> _Problem to solve_:
Each line of the data below that includes the string "packets" must be copied.

(Extracted data entries)
((

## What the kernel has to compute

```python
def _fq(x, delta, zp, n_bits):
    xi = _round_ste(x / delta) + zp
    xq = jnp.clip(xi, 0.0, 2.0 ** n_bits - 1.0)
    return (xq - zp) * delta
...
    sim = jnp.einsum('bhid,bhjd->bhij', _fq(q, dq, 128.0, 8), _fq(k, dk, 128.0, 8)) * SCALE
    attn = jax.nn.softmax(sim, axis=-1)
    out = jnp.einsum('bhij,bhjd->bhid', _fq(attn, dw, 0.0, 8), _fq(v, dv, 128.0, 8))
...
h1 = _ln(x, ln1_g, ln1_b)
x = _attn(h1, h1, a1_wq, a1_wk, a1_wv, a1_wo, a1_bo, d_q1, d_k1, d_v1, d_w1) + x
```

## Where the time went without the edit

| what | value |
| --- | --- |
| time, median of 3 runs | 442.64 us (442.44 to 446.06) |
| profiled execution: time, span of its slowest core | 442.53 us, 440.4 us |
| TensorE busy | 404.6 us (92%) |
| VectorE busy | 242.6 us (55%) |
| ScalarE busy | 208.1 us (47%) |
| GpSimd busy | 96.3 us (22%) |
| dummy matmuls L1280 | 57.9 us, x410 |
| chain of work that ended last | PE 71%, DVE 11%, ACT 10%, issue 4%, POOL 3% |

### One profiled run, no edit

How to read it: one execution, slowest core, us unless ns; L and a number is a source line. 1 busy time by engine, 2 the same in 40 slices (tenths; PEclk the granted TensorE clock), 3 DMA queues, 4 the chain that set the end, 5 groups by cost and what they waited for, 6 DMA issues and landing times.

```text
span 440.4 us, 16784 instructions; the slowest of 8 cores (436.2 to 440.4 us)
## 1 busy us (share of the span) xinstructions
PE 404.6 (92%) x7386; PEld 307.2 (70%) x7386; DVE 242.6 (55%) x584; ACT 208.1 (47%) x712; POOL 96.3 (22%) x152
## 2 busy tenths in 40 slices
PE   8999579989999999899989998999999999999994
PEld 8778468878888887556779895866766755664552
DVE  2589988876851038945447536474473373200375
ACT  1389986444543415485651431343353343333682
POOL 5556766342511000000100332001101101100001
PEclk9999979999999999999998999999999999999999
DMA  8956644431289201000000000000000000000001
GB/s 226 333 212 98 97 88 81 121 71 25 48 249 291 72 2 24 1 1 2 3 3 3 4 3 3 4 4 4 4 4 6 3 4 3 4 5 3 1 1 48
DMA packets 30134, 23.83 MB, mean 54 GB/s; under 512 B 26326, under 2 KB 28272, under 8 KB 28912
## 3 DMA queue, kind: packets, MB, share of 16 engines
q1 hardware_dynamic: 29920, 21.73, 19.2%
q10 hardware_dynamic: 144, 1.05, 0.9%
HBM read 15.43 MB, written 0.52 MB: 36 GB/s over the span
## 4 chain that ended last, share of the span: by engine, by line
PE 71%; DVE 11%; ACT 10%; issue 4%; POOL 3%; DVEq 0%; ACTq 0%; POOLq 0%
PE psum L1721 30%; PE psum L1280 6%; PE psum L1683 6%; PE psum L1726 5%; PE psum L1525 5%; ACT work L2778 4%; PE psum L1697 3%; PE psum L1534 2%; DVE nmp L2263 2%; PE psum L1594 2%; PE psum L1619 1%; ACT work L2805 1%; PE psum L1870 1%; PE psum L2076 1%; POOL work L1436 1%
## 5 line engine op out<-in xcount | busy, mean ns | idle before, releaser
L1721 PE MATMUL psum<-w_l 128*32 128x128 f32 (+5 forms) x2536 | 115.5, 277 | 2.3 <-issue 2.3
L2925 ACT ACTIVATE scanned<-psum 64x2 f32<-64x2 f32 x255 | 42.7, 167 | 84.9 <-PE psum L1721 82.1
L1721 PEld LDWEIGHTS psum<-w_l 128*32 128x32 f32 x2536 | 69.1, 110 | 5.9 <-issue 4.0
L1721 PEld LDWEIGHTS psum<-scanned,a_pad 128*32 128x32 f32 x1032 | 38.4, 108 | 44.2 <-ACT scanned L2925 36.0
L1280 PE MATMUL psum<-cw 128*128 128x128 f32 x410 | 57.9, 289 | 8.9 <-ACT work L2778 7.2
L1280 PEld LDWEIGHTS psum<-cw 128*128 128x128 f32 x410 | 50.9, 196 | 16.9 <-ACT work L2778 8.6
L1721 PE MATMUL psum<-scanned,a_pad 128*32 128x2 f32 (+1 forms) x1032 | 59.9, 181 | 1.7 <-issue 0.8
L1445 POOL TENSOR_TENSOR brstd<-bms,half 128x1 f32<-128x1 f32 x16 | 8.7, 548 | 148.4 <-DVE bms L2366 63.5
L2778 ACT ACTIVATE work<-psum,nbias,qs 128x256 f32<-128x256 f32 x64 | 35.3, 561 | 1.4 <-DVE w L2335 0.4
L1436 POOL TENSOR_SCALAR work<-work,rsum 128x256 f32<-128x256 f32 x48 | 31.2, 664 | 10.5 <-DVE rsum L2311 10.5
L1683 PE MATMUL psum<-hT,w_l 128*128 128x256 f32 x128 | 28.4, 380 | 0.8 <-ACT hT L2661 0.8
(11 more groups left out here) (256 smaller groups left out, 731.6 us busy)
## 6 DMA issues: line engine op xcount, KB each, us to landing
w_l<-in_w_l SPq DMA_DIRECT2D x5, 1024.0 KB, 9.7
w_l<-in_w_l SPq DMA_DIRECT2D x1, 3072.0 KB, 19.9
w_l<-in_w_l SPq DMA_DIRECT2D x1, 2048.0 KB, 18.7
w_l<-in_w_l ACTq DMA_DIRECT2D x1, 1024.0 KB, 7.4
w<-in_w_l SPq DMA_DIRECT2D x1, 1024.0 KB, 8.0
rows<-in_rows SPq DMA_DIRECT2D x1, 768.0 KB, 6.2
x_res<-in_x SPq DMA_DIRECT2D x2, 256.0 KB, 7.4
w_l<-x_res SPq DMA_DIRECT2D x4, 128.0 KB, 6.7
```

))

> _Output of the task_:
DMA packets 30134, 23.83 MB, mean 54 GB/s; under 512 B 26326, under 2 KB 28272, under 8 KB 28912
## 3 DMA queue, kind: packets, MB, share of 16 engines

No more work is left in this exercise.